He concludes that Mr. Adachi will continue to promote METI’s pro-nuclear power position, Mr. Kaieda is completely in METI’s clutches, and Kan Naoto is incapable of significant reform.

*****
You think that’s all? The world’s media is bringing a new dimension to the term auto-eroticism in their coverage of the prime minister’s speech in Hiroshima today, in which Mr. Kan repeated his vision of a Japan that does not rely on have nuclear energy.

Now see if you can find any English-language stories reporting that Mr. Kan’s Cabinet decided to maintain the government’s policy of exporting nuclear technology overseas.

Just yesterday.

The Cabinet statement read:

If any countries want to utilize Japan’s nuclear power technology, we should provide them with (technology) of the highest level of safety in the world.

The statement was issued to gain Diet approval of agreements for nuclear power cooperation between Japan and four countries, including Vietnam and Jordan.

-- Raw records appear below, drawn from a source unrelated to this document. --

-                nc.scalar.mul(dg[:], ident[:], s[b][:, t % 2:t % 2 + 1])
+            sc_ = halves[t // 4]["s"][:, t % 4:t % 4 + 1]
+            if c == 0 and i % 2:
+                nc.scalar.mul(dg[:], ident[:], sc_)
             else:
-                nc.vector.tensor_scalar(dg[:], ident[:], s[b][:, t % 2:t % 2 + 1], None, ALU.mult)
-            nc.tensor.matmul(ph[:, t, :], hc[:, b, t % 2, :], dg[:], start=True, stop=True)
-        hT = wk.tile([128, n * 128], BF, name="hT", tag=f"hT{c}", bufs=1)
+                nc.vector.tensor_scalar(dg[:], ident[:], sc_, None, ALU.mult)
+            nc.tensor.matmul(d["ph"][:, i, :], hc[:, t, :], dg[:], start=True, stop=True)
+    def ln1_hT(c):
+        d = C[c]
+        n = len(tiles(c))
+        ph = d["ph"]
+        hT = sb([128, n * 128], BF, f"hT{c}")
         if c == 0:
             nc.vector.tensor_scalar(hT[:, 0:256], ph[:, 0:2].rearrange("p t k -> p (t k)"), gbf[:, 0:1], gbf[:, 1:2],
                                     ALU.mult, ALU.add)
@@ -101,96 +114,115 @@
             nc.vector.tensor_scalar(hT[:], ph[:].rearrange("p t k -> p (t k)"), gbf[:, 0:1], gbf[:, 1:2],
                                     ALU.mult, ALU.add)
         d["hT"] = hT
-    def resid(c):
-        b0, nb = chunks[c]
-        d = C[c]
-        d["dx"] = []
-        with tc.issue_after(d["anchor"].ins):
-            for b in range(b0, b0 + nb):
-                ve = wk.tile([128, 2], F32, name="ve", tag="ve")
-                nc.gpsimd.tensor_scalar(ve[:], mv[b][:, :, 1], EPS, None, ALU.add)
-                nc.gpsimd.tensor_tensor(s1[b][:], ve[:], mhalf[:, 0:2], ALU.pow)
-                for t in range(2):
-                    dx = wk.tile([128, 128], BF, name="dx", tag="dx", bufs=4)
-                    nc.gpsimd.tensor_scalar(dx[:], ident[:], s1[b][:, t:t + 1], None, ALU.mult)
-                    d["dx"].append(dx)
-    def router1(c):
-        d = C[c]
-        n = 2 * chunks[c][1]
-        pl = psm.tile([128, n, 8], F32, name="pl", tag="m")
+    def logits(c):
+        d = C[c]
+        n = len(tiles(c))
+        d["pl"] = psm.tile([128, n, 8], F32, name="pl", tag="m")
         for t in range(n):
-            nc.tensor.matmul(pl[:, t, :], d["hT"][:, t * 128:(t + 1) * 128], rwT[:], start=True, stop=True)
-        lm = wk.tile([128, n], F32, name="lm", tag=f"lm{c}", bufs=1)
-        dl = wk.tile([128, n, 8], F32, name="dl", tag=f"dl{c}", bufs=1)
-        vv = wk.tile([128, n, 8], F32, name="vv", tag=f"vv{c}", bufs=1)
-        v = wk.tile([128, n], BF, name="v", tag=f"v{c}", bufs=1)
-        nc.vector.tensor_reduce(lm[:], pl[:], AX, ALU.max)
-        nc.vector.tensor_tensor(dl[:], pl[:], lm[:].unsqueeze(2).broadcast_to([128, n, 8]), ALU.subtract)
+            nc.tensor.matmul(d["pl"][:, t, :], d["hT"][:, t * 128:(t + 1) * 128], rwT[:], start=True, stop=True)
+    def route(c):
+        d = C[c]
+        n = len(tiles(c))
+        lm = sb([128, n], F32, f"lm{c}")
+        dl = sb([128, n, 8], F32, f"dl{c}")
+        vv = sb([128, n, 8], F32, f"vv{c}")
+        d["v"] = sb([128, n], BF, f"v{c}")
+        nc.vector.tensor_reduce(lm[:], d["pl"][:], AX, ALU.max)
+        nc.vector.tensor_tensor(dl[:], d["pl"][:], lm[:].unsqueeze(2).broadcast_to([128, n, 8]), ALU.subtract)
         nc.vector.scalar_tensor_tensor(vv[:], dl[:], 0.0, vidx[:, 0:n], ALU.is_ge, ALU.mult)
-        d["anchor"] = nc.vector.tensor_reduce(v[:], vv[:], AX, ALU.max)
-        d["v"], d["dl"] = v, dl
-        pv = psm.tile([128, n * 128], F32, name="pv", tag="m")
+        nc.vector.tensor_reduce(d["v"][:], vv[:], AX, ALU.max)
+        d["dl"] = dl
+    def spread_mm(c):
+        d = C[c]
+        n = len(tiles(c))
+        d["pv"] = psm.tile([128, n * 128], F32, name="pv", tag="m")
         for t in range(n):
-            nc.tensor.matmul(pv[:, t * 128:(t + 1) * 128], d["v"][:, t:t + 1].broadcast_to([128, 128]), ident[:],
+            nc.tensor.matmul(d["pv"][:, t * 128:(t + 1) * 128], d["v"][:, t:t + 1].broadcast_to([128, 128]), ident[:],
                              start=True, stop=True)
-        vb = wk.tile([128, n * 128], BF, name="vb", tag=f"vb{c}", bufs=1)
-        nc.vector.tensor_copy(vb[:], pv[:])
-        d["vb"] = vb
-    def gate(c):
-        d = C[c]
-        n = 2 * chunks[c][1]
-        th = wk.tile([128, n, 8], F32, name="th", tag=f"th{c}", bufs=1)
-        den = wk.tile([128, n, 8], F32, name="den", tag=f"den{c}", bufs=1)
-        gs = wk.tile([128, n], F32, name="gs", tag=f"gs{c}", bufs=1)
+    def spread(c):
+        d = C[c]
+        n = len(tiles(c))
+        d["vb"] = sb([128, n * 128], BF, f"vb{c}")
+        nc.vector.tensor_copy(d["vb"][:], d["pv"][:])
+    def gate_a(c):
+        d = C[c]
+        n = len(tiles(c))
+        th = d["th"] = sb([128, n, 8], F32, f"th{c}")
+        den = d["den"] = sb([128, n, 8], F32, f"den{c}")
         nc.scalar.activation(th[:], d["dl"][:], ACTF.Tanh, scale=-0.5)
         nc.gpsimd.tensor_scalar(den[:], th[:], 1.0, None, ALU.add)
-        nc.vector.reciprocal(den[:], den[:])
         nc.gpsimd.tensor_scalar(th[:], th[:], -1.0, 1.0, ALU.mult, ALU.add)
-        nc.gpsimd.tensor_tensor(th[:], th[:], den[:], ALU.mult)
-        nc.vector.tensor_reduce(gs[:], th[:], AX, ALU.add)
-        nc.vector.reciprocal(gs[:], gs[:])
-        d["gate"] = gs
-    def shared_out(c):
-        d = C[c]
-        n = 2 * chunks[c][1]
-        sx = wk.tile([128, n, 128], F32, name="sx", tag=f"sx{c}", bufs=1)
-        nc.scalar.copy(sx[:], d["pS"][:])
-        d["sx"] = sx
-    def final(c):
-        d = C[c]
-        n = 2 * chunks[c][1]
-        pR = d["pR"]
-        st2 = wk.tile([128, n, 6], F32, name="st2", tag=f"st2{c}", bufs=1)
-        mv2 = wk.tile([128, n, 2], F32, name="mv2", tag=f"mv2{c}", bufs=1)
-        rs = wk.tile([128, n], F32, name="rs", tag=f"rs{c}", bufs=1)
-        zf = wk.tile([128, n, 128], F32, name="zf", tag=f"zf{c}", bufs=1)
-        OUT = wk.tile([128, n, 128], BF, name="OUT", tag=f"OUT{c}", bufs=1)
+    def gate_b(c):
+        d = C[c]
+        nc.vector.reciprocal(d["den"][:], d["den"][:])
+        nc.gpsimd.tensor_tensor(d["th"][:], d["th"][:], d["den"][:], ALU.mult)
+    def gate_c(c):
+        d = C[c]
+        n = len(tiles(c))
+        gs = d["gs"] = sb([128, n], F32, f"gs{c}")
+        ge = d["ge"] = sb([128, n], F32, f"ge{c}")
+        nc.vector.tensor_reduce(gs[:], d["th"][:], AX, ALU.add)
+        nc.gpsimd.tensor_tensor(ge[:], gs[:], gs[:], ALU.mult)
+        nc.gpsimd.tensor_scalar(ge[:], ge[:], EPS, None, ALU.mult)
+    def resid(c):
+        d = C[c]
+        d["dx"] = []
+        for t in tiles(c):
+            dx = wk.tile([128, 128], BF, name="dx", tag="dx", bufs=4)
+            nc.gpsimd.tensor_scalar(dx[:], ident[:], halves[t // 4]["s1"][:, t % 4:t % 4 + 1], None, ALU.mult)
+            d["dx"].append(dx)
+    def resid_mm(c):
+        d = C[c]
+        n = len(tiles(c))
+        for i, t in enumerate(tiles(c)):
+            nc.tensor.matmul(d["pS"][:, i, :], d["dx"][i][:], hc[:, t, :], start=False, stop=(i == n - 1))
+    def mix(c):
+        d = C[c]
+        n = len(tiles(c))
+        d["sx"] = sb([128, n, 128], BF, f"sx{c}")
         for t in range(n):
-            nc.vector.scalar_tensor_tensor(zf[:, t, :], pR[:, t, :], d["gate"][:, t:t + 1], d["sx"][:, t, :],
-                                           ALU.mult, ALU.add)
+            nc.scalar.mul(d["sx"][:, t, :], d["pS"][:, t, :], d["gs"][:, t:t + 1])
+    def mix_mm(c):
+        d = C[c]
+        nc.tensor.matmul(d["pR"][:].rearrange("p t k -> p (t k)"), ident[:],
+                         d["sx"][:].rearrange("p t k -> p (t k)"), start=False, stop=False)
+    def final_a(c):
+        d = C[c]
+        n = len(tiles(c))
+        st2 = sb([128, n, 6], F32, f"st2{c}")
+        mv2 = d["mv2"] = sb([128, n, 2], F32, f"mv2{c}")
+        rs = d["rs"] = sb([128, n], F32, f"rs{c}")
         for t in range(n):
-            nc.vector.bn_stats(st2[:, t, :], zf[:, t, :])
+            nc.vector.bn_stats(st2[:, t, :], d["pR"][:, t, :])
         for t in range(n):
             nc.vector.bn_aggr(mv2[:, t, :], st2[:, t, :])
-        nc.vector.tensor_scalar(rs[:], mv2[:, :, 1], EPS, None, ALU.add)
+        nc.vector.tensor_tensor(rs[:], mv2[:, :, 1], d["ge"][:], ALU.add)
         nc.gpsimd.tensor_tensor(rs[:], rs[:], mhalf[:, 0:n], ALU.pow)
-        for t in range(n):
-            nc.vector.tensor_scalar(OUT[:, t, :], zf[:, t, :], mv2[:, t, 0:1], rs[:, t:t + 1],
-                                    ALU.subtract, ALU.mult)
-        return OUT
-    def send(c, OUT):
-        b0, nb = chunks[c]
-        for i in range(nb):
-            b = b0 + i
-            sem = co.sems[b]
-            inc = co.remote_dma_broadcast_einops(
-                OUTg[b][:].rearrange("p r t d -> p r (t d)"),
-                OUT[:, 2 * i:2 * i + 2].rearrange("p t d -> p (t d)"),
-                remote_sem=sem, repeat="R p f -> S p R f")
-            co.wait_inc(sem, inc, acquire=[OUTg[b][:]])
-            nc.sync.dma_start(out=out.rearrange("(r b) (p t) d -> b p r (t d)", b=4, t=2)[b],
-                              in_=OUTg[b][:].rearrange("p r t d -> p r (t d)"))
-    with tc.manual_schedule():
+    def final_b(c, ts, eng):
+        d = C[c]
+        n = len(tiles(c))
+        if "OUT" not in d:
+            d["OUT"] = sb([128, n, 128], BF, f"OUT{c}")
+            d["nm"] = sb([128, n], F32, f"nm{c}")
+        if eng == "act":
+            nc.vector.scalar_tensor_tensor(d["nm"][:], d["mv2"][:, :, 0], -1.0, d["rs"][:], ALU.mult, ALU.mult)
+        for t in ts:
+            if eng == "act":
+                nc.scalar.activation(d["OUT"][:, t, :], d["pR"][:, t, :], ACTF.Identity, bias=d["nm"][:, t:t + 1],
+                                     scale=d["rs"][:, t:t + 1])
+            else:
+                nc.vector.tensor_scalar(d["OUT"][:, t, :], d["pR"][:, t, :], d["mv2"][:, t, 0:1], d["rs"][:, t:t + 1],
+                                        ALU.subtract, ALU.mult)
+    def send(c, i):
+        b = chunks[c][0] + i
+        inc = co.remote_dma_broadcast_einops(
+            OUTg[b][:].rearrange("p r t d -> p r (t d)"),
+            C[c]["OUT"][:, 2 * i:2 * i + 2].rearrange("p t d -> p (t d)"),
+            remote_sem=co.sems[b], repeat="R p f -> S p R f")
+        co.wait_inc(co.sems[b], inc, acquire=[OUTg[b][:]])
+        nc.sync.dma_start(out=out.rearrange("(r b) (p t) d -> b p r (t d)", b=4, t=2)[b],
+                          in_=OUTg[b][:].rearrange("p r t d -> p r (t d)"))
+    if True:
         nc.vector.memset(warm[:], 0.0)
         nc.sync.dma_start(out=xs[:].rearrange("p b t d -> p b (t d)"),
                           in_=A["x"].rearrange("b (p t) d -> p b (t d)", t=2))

At a news conference, Chief Cabinet Secretary Edano Yukio said with a straight face:

We will proceed with the intent of not harming the relationship of trust between countries. There is absolutely no contradiction (with the prime minister’s statement).

In short, not even the rest of the Japanese government cares what Kan Naoto thinks.

I feel sorry for those people interested in Japan who can read about the country only in the English-language media, and thereby think they know something about what is happening here.

All it amounts to is goldfish shit.

*****
The song’s the same; only the performers have changed.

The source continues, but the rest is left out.